Task details:
A line belongs in the answer only if it contains the word "become"; copy every such line from the listing below.

Given information:
------------------------------
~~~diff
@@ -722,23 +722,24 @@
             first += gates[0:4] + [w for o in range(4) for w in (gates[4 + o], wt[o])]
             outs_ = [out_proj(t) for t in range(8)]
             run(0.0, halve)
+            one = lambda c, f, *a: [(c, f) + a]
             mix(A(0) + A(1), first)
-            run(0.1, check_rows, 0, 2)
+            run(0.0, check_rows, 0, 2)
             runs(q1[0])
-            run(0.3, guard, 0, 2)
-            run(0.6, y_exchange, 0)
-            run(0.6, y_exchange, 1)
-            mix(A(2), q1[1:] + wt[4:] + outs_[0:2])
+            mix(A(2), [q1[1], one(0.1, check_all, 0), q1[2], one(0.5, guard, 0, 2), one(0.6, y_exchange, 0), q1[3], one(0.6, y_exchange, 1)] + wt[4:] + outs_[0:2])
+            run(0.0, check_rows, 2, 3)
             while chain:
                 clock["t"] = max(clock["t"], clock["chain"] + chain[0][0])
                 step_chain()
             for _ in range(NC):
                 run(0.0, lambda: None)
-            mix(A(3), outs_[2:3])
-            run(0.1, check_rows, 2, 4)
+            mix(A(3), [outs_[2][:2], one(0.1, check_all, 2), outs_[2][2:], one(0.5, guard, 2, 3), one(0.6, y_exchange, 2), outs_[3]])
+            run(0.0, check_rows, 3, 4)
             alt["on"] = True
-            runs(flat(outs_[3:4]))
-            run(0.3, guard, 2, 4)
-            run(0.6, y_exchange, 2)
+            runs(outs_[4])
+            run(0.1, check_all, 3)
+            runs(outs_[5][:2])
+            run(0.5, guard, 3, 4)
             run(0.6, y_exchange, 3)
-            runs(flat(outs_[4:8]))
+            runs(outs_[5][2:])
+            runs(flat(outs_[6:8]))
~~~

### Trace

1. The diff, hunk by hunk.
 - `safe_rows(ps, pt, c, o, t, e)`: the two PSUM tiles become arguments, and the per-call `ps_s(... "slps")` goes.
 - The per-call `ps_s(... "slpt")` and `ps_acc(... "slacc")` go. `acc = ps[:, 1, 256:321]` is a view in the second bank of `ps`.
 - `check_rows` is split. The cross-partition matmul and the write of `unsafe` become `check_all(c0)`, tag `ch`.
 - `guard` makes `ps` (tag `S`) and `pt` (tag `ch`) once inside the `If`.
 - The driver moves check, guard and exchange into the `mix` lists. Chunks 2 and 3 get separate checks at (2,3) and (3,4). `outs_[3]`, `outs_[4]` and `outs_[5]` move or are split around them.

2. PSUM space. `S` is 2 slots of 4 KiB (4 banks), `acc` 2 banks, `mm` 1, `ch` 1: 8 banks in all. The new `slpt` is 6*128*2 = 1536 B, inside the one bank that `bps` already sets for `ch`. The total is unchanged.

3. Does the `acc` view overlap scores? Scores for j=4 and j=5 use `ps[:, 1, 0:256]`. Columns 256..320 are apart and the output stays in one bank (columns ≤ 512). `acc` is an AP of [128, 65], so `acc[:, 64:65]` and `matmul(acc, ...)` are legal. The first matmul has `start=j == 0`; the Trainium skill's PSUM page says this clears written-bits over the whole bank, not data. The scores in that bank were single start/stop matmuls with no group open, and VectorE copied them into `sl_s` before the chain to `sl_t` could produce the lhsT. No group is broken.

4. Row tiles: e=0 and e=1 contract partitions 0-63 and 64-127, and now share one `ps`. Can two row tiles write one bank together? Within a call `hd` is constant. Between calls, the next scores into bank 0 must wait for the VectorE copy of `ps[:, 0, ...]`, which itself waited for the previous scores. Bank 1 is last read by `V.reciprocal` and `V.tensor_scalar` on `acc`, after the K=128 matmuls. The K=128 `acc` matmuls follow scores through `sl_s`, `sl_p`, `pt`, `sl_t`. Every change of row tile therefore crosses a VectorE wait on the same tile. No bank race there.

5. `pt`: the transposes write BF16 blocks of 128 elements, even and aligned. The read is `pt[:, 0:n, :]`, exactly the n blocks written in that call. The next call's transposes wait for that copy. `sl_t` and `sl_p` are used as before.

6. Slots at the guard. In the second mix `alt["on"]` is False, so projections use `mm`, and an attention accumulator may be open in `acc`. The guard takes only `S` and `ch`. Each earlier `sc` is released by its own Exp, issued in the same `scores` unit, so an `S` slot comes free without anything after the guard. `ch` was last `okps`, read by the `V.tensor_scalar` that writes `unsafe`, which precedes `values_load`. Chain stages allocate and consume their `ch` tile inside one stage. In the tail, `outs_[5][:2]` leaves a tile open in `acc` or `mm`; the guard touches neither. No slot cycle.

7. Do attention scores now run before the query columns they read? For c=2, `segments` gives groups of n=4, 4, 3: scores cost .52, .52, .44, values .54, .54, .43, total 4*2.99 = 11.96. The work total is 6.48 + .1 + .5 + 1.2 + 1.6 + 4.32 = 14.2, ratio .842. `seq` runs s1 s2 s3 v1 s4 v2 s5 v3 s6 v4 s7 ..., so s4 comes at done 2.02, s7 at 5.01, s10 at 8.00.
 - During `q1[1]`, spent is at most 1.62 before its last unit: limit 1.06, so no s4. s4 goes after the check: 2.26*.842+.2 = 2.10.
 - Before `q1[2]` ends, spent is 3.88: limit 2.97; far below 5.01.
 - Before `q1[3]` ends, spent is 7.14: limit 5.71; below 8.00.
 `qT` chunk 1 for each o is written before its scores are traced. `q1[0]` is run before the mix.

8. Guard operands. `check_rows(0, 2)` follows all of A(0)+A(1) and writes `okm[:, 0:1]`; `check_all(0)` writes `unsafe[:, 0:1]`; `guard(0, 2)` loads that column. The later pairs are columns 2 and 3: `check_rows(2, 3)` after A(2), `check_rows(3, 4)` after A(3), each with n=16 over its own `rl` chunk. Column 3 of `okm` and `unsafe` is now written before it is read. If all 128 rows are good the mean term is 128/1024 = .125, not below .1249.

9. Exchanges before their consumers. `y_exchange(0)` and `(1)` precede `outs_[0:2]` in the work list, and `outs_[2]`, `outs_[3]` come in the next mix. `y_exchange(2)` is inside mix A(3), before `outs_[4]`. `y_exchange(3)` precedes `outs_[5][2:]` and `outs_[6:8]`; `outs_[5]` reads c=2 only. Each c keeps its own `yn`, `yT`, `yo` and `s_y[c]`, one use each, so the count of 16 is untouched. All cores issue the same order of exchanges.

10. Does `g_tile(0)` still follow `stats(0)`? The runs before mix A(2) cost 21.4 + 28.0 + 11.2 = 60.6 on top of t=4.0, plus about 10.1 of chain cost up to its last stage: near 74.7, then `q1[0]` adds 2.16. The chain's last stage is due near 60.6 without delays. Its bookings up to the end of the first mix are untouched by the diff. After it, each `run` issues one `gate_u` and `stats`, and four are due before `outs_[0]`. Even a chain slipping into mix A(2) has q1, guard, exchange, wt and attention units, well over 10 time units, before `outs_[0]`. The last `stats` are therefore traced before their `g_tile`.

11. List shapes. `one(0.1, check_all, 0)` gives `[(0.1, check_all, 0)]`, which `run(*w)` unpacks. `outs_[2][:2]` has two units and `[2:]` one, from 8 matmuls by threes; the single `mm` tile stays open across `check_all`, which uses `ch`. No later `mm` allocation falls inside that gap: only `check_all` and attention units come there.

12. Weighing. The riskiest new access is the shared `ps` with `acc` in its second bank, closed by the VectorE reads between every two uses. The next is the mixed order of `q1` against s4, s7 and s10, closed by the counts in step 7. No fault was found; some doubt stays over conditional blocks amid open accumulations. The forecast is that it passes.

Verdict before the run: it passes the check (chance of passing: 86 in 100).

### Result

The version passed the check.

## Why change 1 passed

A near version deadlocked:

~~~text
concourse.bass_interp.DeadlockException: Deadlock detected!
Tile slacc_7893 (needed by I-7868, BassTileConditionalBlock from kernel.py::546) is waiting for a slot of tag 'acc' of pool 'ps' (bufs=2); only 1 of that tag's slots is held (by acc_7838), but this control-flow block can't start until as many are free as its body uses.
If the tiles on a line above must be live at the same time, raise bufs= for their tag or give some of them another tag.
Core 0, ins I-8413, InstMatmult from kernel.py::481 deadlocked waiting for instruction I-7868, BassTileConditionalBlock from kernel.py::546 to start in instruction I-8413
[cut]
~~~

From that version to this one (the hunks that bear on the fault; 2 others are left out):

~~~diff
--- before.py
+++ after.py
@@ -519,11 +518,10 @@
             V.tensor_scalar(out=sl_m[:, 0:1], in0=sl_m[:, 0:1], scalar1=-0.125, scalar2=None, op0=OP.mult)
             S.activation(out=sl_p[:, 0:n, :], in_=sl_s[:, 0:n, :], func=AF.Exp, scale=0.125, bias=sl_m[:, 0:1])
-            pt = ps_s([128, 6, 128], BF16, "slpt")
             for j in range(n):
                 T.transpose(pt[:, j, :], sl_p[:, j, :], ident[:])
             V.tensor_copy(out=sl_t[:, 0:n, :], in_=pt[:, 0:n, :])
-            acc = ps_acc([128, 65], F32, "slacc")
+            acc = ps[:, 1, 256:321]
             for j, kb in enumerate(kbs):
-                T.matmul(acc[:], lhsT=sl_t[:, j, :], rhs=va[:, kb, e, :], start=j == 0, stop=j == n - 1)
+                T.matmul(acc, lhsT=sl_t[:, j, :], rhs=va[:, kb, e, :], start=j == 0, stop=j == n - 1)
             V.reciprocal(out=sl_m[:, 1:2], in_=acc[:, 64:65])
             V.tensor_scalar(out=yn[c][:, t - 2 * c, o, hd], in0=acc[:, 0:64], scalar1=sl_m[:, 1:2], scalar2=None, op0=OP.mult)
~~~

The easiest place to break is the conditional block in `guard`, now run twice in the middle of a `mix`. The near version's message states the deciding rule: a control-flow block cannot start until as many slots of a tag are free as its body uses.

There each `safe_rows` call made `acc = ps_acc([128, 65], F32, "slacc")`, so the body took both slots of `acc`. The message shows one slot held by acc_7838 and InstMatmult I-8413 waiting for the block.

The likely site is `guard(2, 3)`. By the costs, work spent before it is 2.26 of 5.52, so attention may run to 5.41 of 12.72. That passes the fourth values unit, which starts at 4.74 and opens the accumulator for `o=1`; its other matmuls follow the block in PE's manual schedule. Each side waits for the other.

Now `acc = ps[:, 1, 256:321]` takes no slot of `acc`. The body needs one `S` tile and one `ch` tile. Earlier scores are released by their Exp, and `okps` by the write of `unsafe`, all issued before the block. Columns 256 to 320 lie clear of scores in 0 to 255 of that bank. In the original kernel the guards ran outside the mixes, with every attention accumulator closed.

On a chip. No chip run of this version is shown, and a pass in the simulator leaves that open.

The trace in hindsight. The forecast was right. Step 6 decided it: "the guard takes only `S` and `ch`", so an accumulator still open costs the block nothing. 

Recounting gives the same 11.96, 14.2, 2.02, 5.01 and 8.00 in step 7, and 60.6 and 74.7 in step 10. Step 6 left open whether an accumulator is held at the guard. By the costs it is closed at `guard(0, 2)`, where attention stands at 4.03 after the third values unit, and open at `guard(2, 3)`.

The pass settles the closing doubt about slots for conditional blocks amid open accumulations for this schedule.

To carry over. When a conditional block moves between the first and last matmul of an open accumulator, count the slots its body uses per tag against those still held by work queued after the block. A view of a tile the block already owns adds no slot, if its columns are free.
------------------------------
Reply:
 - `safe_rows(ps, pt, c, o, t, e)`: the two PSUM tiles become arguments, and the per-call `ps_s(... "slps")` goes.
 - `check_rows` is split. The cross-partition matmul and the write of `unsafe` become `check_all(c0)`, tag `ch`.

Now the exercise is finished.